Rather than immobilizing a broken leg in a plaster cast for months, as most doctors then prescribed, Pedersen believed motion was necessary for a speedy recovery.

“At the time, that was almost like sacrilege, “Cooper-tache said. she described how Pedersen and Dr. Richard “Steady” Steadman, who later co-founded the Steadman-Hawkins Clinic, developed partner resistance exercises that “didn’t seem revolutionary because they made sense.”

In 1968, Pedersen received an invitation to become the official U.S. Ski Team trainer.

He worked with the U.S. Alpine Team until 1980, conducting spring and fall training camps in Aspen, and then continued with the Nordic Team until 1985.

He accompanied the teams to four Olympic Games and four World Championships, all as an unpaid volunteer. Lorna said her father would only accept dessert for payment.

Pedersen’s constant, often innovative care for his athletes quickly became Ski Team lore.

“He was always thinking practical. ” At the 1970 Amateur World Championship in Val Gardena Italy, downhill racer Billy Kidd suffered back spasms that threatened to take him out of the race. But Pedersen found a novel solution—in a lingerie shop.

He searched the nearest town for a back brace without success, and had the ingenuity to buy a women’s corset instead. Pedersen laced up Kidd, who then won the gold medal in the combined event. According to former U.S. Ski Team member Andy Mill, the 1970 championship contained the longest slalom in the history of the sport, making Kidd’s performance and Pedersen’s treatment of the back injury all the more impressive.
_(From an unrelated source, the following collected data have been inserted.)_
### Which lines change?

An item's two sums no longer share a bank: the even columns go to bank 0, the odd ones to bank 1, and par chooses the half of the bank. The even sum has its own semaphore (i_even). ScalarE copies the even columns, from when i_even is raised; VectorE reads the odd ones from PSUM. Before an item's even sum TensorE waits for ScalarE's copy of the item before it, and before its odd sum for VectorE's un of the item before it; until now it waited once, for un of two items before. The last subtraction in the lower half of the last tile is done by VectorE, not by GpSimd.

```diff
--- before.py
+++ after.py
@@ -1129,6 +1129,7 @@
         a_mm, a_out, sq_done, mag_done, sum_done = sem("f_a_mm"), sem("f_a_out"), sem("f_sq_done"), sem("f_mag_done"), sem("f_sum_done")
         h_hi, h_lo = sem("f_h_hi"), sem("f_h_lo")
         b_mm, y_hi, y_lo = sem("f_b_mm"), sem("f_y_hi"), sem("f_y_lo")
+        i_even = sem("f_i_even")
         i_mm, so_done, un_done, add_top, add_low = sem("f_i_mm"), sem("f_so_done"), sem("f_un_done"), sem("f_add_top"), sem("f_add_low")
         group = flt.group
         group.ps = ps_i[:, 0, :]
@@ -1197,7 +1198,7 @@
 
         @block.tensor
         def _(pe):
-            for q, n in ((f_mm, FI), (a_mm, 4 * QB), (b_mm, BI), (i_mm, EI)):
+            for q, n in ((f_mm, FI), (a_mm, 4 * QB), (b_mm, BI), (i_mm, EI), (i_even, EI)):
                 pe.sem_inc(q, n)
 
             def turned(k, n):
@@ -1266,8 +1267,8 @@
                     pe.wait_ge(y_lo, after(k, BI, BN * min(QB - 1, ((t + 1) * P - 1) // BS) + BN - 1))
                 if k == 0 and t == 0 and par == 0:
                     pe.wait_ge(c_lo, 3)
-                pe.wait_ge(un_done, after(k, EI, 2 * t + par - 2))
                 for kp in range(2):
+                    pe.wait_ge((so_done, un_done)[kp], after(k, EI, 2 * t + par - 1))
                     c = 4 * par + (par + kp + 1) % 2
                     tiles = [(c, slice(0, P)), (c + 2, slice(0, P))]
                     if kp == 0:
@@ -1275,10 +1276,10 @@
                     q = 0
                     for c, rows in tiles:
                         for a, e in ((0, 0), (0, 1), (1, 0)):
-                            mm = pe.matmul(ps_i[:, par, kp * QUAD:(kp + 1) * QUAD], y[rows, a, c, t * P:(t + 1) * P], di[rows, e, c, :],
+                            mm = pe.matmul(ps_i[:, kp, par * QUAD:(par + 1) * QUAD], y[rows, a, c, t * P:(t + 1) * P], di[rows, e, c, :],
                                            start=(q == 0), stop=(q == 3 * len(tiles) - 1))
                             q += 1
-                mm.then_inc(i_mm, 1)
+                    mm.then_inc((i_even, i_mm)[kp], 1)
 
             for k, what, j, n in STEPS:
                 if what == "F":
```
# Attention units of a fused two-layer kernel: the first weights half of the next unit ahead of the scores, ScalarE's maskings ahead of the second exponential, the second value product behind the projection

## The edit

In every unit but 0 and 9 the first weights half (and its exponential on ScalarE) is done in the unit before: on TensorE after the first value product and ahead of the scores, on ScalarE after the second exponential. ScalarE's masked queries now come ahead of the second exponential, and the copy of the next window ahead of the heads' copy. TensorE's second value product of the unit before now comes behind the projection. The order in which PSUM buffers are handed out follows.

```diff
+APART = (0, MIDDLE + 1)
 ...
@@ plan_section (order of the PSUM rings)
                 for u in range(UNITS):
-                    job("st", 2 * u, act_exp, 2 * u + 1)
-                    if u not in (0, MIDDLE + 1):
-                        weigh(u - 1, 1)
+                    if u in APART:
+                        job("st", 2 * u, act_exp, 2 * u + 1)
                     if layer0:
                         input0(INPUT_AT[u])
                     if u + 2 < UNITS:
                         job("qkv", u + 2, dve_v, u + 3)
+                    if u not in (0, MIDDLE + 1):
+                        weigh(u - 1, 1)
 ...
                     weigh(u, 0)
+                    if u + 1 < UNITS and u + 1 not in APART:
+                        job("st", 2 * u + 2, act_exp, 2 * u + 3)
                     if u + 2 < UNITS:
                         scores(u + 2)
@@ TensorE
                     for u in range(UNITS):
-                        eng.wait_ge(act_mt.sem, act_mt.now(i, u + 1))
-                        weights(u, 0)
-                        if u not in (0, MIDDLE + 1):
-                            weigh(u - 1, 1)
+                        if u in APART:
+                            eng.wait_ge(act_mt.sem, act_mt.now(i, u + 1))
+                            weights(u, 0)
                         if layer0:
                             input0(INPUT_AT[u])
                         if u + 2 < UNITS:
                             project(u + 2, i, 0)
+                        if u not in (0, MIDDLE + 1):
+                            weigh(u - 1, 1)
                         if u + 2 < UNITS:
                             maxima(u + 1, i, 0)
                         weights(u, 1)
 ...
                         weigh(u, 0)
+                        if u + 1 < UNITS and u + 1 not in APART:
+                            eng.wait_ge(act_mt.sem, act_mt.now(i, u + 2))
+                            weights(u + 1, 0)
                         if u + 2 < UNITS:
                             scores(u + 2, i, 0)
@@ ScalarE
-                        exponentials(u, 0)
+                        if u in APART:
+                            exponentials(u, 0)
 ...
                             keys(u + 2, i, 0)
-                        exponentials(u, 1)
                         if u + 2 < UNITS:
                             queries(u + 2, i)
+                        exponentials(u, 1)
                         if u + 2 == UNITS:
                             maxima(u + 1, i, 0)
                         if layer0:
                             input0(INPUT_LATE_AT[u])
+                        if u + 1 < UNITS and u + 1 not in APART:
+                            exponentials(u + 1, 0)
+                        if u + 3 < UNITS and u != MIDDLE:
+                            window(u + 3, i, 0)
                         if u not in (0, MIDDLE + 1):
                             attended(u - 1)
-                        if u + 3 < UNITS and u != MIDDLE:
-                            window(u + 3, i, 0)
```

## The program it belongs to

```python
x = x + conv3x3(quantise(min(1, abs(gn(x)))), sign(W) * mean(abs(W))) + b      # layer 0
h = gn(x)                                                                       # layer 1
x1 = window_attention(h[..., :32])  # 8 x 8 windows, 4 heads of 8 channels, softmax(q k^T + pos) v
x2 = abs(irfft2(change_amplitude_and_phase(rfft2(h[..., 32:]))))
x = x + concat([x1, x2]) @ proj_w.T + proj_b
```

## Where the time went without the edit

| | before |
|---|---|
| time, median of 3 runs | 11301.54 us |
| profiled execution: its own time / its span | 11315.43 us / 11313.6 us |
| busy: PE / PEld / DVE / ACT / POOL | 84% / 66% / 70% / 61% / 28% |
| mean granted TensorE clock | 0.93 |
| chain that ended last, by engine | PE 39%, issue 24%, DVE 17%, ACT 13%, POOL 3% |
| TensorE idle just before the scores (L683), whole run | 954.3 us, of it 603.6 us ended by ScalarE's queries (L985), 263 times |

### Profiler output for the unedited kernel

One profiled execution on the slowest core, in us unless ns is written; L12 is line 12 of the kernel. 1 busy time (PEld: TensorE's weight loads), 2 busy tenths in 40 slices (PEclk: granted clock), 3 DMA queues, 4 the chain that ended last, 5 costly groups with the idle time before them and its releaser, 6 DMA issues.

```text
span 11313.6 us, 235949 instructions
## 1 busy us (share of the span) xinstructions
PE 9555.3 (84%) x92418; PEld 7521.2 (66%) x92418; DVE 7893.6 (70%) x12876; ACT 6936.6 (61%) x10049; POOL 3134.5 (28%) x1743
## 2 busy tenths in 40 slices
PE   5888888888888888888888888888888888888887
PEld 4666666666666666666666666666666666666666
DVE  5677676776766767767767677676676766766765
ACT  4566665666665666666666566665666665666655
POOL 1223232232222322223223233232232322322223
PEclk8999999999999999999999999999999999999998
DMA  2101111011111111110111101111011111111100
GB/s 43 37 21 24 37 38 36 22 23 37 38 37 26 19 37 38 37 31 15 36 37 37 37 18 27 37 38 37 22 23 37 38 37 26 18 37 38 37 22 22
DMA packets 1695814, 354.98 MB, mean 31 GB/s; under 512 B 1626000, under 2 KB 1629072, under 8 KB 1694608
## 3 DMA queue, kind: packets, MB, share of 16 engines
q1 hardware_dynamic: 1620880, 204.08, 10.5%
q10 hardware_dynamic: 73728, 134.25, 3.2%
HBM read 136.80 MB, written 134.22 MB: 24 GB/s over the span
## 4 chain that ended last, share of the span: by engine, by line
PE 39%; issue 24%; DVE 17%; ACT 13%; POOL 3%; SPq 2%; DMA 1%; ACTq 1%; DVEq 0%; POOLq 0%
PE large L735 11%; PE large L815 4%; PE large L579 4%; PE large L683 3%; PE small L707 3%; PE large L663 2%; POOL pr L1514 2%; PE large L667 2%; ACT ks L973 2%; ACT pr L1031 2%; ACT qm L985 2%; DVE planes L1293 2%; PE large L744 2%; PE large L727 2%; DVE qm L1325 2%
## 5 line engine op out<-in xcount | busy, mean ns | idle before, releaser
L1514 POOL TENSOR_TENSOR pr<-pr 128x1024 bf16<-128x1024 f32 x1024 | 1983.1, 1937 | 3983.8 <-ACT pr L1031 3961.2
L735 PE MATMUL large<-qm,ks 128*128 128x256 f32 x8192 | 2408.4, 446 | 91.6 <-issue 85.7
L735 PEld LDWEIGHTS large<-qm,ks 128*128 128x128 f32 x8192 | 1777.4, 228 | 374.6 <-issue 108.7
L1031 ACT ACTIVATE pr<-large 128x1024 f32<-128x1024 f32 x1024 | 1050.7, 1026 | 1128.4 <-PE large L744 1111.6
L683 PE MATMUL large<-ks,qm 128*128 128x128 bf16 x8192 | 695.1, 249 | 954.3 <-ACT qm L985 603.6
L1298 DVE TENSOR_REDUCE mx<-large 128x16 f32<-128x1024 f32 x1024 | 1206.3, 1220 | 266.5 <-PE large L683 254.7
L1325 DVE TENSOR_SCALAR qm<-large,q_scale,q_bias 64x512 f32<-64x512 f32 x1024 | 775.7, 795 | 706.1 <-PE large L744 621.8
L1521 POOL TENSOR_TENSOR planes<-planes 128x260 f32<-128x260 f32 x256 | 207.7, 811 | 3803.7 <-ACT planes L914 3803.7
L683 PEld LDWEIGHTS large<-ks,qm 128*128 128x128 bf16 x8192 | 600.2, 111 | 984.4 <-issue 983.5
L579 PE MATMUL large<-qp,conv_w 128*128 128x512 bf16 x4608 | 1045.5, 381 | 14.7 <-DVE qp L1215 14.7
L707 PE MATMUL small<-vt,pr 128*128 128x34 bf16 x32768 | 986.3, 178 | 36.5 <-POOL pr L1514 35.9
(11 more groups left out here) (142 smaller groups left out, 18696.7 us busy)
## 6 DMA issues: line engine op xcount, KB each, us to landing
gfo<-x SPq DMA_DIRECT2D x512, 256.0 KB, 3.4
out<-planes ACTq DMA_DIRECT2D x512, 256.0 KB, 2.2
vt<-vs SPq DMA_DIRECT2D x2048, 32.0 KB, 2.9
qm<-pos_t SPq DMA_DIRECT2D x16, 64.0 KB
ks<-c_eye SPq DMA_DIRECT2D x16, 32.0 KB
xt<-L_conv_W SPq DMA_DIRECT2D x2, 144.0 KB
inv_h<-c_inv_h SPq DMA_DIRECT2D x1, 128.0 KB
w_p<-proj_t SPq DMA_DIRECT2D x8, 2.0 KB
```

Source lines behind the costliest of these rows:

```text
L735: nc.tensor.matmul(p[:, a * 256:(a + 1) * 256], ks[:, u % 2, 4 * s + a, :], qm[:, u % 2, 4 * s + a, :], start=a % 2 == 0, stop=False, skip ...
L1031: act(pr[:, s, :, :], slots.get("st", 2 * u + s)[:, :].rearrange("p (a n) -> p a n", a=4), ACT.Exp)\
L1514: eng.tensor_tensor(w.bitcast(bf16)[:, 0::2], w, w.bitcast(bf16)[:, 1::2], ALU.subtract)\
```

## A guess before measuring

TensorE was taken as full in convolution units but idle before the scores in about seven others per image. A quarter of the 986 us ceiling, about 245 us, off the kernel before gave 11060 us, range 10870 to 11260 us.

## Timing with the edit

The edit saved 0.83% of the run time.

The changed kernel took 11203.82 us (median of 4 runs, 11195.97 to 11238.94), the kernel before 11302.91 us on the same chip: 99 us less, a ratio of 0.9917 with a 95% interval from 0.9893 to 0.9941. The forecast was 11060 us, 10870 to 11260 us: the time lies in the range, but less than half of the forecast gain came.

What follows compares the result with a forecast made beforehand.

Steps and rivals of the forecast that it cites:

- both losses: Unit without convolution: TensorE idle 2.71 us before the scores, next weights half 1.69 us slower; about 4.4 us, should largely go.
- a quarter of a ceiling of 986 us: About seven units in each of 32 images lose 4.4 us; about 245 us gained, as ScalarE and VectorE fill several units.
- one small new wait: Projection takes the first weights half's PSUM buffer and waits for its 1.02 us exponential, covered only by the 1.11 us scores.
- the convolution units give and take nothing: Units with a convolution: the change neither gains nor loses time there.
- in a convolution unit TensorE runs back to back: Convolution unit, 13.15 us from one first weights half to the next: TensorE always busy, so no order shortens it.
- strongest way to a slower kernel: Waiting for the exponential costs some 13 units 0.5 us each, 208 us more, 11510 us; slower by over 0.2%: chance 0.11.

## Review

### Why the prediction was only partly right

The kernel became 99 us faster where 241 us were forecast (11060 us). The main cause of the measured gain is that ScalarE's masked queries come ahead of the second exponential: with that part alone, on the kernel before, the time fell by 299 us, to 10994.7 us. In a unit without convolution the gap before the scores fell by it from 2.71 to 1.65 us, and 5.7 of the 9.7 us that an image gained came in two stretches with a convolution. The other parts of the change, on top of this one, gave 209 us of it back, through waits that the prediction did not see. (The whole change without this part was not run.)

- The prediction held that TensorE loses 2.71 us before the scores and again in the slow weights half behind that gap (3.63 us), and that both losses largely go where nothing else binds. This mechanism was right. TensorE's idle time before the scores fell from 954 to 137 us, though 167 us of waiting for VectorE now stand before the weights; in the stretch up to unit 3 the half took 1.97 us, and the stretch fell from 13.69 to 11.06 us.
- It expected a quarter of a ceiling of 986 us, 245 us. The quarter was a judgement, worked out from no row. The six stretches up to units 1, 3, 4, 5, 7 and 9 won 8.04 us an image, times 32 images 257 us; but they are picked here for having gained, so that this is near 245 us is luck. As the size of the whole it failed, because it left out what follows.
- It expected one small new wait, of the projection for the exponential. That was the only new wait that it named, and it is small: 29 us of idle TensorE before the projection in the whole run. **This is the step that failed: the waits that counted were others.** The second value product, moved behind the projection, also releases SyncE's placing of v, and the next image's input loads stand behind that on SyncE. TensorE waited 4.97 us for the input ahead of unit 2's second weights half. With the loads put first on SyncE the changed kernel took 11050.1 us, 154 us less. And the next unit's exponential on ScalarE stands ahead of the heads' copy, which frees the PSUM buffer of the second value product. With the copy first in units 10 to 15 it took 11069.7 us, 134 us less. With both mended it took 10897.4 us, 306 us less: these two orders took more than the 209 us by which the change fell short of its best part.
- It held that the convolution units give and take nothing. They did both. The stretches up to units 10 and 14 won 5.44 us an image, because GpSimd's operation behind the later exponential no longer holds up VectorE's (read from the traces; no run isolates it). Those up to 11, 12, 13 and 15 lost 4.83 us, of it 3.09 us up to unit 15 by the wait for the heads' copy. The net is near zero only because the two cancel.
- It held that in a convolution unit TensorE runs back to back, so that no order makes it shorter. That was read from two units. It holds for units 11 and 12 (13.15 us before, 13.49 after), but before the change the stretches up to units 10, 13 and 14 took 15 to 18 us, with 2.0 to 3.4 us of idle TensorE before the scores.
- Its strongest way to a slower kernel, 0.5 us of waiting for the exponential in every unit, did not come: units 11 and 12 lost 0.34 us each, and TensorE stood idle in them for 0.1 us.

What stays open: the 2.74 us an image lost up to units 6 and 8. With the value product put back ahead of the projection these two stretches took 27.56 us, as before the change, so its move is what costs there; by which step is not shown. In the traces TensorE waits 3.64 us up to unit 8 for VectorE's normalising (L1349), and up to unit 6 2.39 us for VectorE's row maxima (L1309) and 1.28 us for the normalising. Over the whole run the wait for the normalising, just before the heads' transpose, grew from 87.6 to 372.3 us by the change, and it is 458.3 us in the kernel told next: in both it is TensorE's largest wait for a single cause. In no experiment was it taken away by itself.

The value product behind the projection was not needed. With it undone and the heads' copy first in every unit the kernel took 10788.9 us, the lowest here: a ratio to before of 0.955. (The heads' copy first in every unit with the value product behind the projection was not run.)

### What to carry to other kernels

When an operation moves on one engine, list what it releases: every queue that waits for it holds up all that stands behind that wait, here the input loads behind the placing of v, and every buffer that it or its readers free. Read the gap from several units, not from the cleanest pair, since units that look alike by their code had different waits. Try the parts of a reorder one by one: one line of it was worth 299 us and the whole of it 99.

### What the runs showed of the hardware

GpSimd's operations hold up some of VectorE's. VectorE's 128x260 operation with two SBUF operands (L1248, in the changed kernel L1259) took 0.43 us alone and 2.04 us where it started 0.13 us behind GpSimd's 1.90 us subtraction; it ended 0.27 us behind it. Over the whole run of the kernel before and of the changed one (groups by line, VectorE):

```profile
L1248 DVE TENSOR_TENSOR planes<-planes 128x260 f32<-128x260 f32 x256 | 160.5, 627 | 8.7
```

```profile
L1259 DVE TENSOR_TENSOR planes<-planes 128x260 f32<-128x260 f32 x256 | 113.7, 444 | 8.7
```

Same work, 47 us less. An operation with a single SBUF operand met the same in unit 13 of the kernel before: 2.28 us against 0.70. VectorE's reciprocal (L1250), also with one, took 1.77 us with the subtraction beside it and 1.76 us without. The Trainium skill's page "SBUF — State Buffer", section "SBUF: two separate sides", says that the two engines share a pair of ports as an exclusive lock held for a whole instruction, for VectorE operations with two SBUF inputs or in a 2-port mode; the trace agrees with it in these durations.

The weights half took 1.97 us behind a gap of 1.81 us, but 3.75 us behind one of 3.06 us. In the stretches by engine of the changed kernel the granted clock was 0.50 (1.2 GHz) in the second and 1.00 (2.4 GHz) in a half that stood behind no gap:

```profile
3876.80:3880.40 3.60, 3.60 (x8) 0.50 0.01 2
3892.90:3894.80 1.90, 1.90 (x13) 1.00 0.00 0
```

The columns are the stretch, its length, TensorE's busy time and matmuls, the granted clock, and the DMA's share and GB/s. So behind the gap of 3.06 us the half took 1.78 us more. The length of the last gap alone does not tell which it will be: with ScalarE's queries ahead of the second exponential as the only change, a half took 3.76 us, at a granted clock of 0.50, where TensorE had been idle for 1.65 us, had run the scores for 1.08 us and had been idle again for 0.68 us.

“Tage hasn’t gotten the credit he deserves because he’s not a surgeon,” Cooper-Tache said. She believes that Pedersen’s contributions to skiing and sport medicine have gone largely unnoticed because he “never toots his own horn.” Yet for 45 years, Pedersen has put hundreds of Roaring Fork Valley skier back together.

In 1969 Tage was a founding member of Ballet West in Aspen. He was President until 1982 and on the board of directors for many years, retiring in September of 1992. He volunteered his time to the Aspen Ski Club junior racers and was on their board of directors, as well as on the board of directors for the Aspen Nordic Council.

He continues to enjoy skiing alternating with cross-country and alpine several times a week and is an avid bike rider in the summer.